The Fed statement noted that the downside risks have diminished since the Fall when it more than doubled the size of the its asset purchases. This was coupled with Bernanke's comment that tapering is possible later this year with QE ending purchases around the middle of next year.
These two components outweighed the downgrade in this year's growth and inflation forecast, the first dovish dissent in several years (Bullard wanting to the Fed to be more adamant about defending its inflation objectives in light of the recent low readings.) Although the dollar has been trending lower against the major currencies since late May as the talk of tapering heated up, helped by comments by Bernanke himself, it rallied strongly against the major currencies in the aftermath of the Fed's statement and extended those gains in response to Bernanke's press conference.
Emerging market currencies, which have generally been under pressure, extended their losses. U.S. interest rates rose sharply in response to the Fed and Bernanke. The benchmark 10-year yield rose to new highs. This is likely to trigger a sharp rise in European yields on Thursday and given the linkages with the banks, may weigh disproportionately on financial shares in Europe. The periphery in Europe, which is just seeing preliminary signs of a cyclical recovery is particularly vulnerable.
The U.S. equity market fell sharply and although this would usually pose a challenge for Japanese shares, the weakness of the yen may actually help support the Nikkei (and Topix).
The Fed's statement itself was largely the same as last time, except for the acknowledgment that the downside risks had diminished and that owing partly to transitory factors, inflation was below the committee's long-run objective. Longer-term inflation expectations remained anchored, in the Fed's opinion, though we wonder how much of those expectations are a function of the Fed's QE.
Barring a new deterioration in labor market conditions, we suspect that the inflation story may become more salient in the coming months and Bernanke seemed to confirm this in his remarks.
Contrary to what some critics have argued, the statement and forecasts suggest that the FOMC sees QE3 as being successful in supporting the economy. The Fed's 2103 GDP forecast with a midpoint of 2.5% is still about half a percentage point above the market consensus. This warns that unless there is a substantial change in the pace of growth in Q3, the Fed may revise down its GDP forecast again in September.
The inflation forecast was also lowered to 1.2-1.3% (core PCE) from 1.5-1.6%. Given base effect considerations, this too may be lowered in September's update.

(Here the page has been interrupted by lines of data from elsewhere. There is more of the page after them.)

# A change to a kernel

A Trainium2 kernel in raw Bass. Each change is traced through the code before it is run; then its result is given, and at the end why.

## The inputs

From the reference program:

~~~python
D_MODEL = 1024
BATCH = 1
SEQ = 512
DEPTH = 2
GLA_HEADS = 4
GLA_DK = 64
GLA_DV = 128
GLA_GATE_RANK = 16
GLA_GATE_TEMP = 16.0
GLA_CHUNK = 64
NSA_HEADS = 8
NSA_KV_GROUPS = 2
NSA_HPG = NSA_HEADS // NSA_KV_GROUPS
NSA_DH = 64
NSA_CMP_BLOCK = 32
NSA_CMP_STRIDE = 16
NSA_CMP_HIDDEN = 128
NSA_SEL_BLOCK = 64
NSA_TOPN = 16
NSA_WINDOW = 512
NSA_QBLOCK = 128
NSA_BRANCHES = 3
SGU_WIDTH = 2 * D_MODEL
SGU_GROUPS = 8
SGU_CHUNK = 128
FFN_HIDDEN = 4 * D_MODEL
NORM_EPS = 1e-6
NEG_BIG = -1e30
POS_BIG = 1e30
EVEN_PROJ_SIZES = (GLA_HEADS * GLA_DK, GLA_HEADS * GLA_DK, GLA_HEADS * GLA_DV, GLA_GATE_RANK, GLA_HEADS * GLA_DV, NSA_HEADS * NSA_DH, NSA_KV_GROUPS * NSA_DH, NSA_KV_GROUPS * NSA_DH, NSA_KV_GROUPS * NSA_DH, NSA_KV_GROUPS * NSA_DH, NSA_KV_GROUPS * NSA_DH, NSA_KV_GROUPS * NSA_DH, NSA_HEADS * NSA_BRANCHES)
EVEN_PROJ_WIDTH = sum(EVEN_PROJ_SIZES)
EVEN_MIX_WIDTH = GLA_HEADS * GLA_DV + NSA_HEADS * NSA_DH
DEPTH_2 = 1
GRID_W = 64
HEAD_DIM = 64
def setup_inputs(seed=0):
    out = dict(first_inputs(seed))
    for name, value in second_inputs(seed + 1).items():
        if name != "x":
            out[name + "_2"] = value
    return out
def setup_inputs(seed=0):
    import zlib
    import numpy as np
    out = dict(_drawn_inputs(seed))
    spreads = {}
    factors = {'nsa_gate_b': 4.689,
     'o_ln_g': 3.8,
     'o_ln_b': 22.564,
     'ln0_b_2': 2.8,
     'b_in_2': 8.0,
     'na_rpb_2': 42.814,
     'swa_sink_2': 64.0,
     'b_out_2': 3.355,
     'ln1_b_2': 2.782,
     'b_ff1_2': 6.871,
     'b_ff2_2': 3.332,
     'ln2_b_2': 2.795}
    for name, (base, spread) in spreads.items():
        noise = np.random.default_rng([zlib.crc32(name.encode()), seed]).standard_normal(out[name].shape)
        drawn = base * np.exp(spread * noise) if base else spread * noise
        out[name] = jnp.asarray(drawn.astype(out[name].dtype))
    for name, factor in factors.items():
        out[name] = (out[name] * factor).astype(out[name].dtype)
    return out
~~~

So, while those who came into today's meeting expecting the Fed would taper in the September/October period have no reason to change their views, anticipating the next changes in the Fed's forecasts suggests to us that it is far from a done deal.

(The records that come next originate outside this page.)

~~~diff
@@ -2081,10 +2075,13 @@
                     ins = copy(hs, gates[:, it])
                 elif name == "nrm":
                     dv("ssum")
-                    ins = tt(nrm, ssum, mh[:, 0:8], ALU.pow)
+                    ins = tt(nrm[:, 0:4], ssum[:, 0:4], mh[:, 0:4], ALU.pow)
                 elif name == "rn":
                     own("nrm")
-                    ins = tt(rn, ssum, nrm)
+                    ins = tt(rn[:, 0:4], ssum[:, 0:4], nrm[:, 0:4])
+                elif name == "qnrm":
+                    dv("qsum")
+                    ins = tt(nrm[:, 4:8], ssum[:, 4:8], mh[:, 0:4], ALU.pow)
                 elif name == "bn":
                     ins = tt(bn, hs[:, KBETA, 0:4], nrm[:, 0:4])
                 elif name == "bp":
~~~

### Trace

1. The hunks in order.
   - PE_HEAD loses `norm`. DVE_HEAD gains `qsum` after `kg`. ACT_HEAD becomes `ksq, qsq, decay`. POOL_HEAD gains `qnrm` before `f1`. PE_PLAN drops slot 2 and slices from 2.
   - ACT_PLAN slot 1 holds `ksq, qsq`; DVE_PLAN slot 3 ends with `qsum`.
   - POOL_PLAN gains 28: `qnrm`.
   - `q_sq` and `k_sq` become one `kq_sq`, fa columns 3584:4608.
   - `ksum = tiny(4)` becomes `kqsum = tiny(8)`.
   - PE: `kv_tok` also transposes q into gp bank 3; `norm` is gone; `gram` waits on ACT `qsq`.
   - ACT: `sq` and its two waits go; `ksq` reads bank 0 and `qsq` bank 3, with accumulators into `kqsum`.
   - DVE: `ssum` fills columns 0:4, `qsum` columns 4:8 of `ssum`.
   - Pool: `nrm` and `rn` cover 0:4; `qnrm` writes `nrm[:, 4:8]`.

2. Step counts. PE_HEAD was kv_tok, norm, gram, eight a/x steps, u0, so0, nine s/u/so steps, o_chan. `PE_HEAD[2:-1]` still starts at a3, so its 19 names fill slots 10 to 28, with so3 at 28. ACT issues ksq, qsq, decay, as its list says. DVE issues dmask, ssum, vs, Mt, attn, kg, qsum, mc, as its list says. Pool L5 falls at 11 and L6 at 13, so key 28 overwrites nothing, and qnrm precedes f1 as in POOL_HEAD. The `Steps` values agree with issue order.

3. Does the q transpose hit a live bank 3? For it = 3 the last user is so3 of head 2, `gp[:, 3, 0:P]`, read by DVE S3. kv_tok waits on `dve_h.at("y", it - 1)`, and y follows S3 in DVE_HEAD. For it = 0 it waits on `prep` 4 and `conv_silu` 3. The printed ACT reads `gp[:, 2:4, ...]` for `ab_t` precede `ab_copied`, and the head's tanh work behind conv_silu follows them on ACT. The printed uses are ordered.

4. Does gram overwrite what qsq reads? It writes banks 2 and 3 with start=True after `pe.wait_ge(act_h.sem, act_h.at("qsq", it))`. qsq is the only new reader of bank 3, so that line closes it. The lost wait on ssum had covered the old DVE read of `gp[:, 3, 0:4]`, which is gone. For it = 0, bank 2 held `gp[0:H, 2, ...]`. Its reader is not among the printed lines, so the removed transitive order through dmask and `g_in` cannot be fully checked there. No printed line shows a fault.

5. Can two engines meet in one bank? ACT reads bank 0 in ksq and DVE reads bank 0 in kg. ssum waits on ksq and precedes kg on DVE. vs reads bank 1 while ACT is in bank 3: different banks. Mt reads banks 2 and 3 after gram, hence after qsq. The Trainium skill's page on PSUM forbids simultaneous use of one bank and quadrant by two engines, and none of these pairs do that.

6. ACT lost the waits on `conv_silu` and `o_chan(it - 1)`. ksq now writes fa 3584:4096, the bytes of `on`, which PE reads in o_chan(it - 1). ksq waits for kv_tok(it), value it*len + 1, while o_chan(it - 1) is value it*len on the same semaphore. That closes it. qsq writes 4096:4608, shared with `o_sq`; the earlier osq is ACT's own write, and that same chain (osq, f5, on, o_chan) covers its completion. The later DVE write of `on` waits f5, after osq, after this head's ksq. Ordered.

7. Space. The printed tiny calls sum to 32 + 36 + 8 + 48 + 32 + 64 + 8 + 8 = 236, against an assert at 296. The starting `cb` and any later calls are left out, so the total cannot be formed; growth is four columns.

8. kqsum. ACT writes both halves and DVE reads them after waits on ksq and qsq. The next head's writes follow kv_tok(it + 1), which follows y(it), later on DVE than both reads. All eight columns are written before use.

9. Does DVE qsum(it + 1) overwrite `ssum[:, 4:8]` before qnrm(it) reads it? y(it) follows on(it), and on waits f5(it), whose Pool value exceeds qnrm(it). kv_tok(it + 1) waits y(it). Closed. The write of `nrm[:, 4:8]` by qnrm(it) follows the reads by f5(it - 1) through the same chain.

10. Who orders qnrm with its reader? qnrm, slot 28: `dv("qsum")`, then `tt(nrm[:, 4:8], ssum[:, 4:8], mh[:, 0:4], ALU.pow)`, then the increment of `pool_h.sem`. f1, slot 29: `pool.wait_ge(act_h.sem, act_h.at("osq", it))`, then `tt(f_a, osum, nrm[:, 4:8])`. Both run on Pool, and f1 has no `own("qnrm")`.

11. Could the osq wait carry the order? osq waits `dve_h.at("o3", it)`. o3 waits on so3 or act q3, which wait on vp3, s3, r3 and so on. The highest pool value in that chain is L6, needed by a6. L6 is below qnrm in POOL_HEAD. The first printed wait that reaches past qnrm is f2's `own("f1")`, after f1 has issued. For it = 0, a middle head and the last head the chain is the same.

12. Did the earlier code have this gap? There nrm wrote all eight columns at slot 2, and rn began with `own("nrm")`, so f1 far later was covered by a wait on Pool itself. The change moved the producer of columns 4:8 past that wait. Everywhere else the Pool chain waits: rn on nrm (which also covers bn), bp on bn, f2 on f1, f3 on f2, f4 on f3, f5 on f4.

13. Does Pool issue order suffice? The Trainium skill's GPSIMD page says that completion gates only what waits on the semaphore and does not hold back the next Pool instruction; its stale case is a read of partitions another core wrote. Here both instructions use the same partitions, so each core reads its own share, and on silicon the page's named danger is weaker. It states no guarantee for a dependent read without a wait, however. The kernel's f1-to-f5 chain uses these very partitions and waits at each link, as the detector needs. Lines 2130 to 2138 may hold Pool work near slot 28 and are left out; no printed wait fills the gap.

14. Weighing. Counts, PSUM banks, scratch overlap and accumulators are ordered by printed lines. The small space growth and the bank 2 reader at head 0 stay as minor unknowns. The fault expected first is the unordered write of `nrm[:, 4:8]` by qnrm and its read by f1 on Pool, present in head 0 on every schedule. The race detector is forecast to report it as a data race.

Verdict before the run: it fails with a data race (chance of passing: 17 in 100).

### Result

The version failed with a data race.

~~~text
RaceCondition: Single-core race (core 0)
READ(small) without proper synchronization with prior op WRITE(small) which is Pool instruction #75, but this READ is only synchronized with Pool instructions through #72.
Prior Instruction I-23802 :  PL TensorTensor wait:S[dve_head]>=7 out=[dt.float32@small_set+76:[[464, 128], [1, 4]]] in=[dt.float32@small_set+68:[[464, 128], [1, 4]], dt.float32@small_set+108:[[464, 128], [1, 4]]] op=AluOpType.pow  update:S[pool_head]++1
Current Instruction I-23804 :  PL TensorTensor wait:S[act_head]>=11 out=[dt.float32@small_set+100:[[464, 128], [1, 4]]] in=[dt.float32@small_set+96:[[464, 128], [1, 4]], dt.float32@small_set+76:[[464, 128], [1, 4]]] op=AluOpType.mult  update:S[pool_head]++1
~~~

Bernanke made several points in the press conference that are worth noting, though not unexpected. First tapering is not tightening. Even if the Fed were to reduce the amount of assets it is buying every month, it will be continuing to purchase assets. Second, the thresholds of unemployment and inflation are not triggers of policy. The Fed is not going on automatic pilot and will continue to review the overall economy and set policy accordingly.

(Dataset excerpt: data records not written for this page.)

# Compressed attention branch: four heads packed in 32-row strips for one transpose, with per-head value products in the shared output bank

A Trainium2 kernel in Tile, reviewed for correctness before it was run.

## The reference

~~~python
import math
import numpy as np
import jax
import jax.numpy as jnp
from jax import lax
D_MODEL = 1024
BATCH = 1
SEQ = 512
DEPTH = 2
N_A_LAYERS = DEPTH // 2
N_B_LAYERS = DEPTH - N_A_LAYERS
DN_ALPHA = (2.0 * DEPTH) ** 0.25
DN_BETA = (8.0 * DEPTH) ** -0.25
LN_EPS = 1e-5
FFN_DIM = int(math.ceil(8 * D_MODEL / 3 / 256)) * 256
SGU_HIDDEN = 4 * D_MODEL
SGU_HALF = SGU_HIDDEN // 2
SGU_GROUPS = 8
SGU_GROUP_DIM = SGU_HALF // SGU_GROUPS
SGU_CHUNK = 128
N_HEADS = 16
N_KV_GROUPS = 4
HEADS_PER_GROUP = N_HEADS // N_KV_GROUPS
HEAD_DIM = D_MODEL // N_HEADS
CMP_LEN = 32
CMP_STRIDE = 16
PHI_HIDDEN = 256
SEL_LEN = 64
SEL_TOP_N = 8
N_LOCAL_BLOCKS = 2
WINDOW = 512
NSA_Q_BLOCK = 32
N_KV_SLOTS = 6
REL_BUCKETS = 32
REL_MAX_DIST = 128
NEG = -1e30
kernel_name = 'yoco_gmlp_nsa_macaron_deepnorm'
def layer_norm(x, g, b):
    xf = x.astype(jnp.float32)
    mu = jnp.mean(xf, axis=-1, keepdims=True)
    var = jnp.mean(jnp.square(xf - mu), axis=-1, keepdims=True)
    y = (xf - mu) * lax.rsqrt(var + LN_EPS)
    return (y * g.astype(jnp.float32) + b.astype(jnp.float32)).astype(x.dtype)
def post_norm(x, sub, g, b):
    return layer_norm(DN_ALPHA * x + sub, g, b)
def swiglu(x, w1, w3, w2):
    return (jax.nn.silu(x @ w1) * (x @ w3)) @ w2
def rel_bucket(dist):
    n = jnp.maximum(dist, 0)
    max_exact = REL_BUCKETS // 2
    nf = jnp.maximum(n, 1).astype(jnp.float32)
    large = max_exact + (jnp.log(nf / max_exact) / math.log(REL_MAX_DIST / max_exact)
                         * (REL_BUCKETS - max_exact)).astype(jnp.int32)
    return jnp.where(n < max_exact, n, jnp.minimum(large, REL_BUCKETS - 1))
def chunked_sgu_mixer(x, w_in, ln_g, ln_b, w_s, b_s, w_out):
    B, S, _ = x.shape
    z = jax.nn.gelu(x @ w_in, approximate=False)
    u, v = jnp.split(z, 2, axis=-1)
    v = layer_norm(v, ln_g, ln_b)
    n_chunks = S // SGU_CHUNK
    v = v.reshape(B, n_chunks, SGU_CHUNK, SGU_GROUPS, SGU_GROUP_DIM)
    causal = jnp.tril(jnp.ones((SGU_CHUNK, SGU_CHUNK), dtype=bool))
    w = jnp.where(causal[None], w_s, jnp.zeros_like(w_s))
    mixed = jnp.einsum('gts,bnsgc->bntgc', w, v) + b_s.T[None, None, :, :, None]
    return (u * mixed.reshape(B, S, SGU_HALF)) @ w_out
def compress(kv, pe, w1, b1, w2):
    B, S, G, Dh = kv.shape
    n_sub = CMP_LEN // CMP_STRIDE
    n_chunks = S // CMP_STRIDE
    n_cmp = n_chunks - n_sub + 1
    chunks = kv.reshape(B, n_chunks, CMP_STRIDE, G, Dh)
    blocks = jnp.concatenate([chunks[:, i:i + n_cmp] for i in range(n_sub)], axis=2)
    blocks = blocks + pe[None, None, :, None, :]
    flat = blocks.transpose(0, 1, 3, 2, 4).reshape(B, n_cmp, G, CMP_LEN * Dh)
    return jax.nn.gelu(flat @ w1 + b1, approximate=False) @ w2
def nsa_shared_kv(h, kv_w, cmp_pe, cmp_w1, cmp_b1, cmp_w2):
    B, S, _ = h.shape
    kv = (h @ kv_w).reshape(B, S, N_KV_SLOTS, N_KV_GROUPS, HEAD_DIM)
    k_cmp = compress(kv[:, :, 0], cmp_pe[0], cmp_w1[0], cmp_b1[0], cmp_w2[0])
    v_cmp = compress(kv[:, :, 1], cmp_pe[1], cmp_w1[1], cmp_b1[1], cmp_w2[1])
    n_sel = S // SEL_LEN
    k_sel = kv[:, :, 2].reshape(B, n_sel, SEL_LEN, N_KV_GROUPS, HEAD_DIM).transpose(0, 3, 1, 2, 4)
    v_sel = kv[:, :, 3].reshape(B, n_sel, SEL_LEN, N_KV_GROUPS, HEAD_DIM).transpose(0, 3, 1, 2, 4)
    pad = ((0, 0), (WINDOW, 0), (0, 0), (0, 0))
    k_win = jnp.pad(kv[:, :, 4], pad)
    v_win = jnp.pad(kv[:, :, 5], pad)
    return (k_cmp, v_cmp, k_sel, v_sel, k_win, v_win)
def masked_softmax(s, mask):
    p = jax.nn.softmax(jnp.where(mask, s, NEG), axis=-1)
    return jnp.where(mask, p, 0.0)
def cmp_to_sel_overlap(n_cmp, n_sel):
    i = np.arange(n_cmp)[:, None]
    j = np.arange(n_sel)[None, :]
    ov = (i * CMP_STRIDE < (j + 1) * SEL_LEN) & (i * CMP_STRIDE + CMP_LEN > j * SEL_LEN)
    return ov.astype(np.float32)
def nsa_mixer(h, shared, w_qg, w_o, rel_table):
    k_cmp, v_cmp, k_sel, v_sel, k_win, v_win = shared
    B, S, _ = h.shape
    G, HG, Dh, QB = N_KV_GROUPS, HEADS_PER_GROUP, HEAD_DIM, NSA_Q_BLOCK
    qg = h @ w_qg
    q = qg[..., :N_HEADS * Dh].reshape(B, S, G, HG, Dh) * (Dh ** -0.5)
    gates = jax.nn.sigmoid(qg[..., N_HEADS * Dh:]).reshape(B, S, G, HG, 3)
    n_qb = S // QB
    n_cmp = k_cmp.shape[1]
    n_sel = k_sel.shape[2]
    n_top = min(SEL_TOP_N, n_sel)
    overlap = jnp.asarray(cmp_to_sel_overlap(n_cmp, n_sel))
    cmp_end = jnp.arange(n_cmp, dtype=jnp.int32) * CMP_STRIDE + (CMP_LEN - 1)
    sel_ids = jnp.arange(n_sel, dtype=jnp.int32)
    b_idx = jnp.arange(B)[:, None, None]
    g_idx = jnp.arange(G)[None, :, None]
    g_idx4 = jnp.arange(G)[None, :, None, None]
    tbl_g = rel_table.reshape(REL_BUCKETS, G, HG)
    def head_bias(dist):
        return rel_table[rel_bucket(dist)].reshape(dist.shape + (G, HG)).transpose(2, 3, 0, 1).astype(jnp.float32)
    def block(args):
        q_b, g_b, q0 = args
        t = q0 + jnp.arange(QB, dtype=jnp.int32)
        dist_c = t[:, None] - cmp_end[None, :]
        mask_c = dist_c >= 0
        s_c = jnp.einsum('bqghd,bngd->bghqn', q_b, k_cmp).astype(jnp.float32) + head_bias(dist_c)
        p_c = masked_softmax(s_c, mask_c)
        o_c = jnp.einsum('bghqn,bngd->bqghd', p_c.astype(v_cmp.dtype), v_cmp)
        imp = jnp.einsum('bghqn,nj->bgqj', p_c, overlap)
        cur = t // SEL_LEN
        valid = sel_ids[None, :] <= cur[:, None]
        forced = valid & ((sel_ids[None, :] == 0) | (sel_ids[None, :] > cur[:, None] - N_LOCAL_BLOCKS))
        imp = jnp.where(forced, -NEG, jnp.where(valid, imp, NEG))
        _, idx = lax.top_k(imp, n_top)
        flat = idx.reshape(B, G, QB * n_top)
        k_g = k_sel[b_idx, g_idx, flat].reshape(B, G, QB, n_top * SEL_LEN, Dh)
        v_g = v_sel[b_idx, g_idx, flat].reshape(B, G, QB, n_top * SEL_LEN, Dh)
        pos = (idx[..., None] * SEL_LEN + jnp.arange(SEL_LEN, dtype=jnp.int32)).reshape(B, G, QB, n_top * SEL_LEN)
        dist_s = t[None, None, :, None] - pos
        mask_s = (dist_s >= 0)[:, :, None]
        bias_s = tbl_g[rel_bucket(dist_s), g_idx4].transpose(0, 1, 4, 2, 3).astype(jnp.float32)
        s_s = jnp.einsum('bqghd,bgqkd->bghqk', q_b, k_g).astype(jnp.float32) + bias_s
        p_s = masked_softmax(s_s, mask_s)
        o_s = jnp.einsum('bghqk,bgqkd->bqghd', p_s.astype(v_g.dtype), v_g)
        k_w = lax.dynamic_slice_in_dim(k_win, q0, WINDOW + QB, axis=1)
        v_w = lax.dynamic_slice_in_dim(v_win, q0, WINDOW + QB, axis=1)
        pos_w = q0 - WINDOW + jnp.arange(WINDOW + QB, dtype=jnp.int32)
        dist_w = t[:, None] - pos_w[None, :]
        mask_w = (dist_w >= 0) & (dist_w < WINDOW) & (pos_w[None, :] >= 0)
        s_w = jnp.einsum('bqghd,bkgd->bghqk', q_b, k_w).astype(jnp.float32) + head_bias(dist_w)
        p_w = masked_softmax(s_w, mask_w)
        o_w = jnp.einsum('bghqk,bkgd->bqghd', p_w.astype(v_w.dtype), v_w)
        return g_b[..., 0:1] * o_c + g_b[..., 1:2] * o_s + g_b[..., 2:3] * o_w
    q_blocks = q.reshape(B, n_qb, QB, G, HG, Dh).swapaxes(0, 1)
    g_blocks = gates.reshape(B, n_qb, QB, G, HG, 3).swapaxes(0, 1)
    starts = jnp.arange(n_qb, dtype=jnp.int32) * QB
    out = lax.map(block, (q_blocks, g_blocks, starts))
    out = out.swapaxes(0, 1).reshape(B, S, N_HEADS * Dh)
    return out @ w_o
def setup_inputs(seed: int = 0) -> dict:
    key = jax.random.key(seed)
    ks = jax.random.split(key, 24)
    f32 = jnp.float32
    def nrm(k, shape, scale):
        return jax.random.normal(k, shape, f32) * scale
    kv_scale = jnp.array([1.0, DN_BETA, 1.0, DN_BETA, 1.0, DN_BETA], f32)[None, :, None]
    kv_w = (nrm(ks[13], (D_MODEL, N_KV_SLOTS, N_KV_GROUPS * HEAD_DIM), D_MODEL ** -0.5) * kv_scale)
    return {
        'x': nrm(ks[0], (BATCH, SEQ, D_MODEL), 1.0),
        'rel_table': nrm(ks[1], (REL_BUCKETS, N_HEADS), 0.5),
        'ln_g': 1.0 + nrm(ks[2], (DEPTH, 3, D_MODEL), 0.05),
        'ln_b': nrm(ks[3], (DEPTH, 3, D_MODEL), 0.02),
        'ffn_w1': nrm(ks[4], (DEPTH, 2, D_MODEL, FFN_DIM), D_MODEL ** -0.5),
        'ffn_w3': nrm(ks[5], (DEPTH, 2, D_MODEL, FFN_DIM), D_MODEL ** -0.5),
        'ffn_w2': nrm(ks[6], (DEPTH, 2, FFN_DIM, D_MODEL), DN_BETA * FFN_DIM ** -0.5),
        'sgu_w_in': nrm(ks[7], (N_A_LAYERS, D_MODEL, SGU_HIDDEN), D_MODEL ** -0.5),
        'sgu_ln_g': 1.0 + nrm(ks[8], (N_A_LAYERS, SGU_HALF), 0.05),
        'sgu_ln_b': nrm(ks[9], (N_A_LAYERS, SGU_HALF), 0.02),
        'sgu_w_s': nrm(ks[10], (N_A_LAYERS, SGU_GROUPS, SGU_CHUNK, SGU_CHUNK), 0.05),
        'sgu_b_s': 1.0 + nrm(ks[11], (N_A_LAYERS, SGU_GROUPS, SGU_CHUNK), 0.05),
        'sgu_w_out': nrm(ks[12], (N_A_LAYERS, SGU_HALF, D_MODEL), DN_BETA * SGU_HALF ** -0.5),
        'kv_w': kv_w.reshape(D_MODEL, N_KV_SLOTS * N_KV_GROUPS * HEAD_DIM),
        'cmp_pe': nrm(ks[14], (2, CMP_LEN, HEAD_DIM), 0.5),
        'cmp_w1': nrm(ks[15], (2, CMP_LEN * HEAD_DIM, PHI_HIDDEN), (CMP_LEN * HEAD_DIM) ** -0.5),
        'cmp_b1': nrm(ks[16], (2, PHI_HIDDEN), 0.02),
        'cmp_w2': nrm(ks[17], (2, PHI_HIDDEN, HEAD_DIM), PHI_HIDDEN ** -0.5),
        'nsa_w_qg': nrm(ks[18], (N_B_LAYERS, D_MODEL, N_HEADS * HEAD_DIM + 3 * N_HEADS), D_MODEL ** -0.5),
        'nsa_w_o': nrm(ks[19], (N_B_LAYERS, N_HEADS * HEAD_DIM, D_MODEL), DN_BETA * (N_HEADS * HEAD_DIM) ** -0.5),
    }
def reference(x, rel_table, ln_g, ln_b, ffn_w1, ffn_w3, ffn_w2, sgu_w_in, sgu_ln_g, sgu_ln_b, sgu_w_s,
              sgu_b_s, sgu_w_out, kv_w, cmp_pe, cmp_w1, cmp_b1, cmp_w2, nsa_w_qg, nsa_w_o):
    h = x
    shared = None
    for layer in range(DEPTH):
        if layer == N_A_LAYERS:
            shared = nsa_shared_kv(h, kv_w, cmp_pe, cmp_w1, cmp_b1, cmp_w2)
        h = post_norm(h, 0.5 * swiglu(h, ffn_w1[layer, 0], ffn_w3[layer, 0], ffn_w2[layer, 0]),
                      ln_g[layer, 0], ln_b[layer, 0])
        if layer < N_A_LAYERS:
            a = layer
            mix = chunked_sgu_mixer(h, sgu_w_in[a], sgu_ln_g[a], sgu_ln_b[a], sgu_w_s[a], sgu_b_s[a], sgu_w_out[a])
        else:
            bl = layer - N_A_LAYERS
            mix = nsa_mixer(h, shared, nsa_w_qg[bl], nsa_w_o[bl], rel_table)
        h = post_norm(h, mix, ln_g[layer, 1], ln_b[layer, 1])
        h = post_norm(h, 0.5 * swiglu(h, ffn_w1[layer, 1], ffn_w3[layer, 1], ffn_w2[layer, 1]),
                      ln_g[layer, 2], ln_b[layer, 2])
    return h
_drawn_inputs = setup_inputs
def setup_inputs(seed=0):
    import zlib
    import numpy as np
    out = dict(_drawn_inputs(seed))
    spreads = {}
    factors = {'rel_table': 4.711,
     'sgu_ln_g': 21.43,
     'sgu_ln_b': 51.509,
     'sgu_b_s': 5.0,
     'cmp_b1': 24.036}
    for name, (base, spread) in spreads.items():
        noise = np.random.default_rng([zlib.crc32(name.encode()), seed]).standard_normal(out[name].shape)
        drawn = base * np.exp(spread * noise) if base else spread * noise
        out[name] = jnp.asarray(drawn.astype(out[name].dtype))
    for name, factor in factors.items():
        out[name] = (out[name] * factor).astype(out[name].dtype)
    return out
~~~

Third, the Fed may lower its unemployment threshold from 6.5%, indicating that the goal, which is likely to be what the Fed considers the non-inflationary level of unemployment, is 5-6%. Fourth, there is a consensus at the Fed not to sell the MBS securities it has accumulated. There did not seem to be a reference to its Treasury holdings. Fifth, Bernanke stressed the upcoming data is key. This is not new, but worth emphasizing.
We have anticipated the tapering for late this year, but recognize the risks that this may be pushed into next year. We are concerned like Bullard about the low inflation. We also recognize that the pace of job growth has slowed in the past three months. We also see the advantages of allowing the next Federal Reserve chairperson to taper and in so doing, bolster its anti-inflation credentials.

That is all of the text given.